Seychelles and COVID-19: 6 cases now confirmed

Seychelles has two more confirmed cases of COVID-19, bringing the total to six, a top health official said on Wednesday.
The Health Commissioner, Jude Gedeon, told a news conference, that two Ukrainians who work in a hotel in Seychelles were showing symptoms and their tests were positive.
“We now have six patients who have tested positive, four foreigners and two Seychellois. We also tested two contacts, one yesterday and one today; both are negative,” he said.
Gedeon added that the two foreigners are a couple and “one got in the country onboard Emirates on the 12th  and met the partner at the hotel. After two days they started having symptoms.”
Meanwhile, Seychellois students studying abroad are being advised to remain in the country they are currently in to minimise their risk of exposure to COVID-19.

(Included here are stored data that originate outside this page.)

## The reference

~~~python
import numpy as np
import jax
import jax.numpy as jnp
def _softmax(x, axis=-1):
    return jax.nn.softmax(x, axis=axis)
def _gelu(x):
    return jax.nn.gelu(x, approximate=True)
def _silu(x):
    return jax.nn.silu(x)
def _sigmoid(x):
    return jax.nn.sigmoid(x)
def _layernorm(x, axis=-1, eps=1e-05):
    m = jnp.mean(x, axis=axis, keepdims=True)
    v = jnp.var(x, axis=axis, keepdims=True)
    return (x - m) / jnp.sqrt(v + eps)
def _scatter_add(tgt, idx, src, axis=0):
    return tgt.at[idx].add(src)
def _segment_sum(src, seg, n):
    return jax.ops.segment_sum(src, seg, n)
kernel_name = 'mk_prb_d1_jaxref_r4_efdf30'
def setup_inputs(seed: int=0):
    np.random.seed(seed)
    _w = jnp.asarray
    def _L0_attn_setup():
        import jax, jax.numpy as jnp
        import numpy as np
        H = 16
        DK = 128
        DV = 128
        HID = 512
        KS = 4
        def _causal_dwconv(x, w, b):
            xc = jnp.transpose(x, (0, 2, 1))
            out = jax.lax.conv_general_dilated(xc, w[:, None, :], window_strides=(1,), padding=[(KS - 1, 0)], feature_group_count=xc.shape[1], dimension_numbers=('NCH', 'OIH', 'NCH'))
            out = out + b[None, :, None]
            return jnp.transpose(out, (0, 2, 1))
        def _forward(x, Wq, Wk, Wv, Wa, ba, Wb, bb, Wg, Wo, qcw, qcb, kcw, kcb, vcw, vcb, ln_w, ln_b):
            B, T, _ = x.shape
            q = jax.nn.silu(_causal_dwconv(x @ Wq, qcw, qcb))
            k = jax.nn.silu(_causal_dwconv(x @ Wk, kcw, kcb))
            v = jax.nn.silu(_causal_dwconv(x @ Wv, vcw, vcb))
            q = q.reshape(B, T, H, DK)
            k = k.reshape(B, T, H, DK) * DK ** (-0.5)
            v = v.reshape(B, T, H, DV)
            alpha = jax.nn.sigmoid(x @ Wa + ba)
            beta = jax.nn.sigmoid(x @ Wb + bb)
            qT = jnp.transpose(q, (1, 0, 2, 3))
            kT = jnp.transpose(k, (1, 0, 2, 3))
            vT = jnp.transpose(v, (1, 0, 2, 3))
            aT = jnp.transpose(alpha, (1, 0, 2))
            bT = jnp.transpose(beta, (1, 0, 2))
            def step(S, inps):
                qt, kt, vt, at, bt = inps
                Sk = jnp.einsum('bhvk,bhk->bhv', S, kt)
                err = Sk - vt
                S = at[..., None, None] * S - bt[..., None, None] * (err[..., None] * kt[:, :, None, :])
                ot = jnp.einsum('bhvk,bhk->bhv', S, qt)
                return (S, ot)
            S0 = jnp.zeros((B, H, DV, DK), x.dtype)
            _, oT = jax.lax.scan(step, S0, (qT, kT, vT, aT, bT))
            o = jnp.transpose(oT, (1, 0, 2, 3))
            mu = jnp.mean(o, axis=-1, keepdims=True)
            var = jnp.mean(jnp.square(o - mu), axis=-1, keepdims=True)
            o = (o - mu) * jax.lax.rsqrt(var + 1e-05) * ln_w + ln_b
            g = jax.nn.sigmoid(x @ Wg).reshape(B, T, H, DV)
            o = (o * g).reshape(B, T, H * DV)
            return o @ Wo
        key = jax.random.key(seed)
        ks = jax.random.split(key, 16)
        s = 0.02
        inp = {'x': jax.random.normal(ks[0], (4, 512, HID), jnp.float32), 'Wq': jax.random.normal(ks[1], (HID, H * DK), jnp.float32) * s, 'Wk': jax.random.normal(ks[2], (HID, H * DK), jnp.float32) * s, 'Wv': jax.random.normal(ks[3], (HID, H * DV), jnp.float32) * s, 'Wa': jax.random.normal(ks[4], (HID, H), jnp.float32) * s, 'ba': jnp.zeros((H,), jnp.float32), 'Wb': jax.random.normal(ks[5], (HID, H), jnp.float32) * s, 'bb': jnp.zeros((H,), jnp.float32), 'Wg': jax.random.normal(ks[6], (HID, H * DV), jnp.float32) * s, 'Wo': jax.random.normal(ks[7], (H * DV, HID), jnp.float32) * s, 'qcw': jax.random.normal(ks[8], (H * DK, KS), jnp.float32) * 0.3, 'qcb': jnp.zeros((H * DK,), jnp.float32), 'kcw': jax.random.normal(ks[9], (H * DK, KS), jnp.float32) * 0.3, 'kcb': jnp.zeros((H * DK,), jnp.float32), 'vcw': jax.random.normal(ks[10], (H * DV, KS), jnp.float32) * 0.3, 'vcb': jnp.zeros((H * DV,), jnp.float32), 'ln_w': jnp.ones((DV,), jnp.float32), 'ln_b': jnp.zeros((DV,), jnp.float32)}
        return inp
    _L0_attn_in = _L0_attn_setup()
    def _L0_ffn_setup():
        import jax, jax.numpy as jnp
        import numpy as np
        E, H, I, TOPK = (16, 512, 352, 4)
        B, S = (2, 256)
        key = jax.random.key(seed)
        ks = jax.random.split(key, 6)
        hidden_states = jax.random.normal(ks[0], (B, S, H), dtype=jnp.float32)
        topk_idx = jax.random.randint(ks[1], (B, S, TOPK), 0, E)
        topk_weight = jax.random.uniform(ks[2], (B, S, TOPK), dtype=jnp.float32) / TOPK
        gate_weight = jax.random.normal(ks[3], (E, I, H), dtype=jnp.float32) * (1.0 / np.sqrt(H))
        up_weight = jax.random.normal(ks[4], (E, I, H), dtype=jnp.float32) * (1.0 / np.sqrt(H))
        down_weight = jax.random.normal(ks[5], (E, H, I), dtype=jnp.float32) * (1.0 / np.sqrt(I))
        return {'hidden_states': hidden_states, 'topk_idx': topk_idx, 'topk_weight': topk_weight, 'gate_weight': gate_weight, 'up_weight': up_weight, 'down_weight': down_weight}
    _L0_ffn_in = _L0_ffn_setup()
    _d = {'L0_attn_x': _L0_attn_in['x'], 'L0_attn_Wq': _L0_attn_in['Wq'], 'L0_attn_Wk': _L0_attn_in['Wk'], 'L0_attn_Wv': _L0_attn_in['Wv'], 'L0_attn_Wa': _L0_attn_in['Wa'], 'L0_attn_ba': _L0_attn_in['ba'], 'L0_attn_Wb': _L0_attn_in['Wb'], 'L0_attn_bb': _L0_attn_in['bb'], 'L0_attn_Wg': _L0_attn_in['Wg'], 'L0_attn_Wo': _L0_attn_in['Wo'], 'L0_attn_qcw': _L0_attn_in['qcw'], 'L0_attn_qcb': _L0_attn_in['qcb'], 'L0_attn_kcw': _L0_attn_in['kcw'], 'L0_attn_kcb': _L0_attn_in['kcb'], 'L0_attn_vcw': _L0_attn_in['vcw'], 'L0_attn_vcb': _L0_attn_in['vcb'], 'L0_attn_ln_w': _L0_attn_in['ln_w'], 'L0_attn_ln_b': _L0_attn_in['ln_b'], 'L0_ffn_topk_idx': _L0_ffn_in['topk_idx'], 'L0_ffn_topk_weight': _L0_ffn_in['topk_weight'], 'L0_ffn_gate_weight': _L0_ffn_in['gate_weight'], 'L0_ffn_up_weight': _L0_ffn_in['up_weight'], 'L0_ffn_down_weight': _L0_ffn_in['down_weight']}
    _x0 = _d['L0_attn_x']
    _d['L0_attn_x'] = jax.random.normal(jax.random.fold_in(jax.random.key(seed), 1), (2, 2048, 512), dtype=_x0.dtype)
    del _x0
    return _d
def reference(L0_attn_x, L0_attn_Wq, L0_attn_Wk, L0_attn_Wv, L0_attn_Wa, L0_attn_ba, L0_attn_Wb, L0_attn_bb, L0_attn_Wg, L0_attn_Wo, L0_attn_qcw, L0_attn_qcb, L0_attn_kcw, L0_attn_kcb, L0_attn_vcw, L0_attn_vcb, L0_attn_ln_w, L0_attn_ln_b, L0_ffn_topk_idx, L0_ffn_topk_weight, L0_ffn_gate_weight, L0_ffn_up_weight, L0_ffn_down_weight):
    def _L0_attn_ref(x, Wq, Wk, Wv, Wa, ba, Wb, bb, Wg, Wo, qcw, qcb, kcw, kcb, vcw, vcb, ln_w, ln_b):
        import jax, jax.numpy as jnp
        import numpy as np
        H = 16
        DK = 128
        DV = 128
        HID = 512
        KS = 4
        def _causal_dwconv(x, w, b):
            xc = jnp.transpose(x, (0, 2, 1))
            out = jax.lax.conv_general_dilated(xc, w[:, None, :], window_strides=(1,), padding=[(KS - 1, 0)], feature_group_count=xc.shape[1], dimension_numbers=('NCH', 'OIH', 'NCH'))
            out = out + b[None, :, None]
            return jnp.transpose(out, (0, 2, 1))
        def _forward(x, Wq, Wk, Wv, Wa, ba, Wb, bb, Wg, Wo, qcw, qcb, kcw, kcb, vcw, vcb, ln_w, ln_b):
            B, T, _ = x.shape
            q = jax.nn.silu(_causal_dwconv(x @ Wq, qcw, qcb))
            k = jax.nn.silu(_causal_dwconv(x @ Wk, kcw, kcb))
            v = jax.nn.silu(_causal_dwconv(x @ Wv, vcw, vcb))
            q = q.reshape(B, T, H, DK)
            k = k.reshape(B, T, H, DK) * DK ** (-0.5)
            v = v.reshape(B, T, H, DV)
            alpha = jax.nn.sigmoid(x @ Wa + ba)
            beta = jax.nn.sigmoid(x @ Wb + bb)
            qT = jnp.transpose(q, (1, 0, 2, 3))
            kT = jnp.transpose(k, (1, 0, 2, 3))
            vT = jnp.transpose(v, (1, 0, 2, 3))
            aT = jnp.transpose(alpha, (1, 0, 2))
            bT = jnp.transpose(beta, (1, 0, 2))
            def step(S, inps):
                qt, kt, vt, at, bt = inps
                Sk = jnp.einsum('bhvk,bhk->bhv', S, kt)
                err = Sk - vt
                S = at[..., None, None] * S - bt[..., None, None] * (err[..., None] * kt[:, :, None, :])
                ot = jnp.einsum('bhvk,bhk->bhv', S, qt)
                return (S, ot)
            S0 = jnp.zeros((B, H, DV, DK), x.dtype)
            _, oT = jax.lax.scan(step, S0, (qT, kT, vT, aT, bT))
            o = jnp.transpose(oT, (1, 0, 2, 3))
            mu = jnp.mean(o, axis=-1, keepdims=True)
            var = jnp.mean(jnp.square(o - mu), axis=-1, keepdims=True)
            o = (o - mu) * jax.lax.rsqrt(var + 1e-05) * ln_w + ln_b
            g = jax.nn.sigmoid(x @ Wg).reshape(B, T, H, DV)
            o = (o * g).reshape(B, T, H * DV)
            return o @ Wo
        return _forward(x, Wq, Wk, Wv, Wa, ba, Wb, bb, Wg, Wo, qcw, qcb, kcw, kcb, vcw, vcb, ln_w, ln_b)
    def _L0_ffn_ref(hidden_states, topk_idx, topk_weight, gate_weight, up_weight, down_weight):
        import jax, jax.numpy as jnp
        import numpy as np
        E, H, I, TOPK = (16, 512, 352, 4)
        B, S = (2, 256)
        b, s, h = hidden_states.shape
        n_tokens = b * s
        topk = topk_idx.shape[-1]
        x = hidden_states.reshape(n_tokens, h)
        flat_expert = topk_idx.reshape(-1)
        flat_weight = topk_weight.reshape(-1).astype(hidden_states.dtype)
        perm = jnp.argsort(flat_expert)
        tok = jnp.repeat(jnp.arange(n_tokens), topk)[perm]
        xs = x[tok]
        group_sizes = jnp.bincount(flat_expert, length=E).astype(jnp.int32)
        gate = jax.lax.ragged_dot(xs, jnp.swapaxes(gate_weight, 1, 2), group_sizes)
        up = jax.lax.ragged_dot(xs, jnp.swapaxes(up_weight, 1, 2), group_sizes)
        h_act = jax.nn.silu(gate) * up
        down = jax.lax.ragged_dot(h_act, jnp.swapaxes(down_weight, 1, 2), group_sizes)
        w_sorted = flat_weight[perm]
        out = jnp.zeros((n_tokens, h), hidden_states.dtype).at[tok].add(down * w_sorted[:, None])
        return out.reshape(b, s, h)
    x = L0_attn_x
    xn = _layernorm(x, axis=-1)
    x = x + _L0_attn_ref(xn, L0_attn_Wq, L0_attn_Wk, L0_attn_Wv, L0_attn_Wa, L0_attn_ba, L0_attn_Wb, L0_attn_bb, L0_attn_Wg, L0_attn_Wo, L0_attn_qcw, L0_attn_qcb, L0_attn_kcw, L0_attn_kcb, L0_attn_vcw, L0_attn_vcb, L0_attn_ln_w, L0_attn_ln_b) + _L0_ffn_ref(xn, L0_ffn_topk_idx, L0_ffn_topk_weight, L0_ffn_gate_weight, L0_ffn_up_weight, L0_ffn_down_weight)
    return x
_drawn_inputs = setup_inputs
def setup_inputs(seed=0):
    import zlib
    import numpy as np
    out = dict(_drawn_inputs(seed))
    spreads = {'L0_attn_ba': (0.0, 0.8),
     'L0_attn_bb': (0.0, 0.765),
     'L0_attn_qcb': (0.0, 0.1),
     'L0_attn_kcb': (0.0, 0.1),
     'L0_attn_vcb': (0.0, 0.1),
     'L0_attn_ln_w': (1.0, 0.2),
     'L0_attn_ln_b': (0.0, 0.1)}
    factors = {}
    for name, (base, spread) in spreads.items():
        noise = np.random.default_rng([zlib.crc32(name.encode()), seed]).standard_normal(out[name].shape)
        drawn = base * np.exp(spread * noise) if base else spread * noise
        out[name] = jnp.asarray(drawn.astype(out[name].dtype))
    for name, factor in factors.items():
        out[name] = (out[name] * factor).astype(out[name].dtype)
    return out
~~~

“Students studying overseas live alone in their accommodation or with a roommate, hence their ability to self-isolate when a university shuts down is good. The risk of contracting the virus is higher now if you are to travel as compared to if you remain where you are and take precautionary measures,” said Gedeon told reporters earlier on Wednesday.
He said that all the students studying overseas are covered under medical insurance and that no African student studying in China, who were not evacuated, has been infected with COVID-19. These students followed all the instructions given by the authorities.
Gedeon added that the confirmed cases in Seychelles are all imported cases through a plane.
“Airplanes are not consistent with social isolation, as passengers are in close contact with one another, increasing the risk of transmission. From their residence to the airport, they need to commute and the airport is also a risk,” he said.
There are currently over 450 Seychellois students studying in 32 countries. None are studying in Italy but there are six students in France and 86 in the United Kingdom.
Emphasising that “lockdowns are preventative measures” the chief executive of the Agency for National Human Resources Development (ANHRD), Nadia Lauricourt, said that remaining in the countries they are currently in, will also facilitate the continuation of studies.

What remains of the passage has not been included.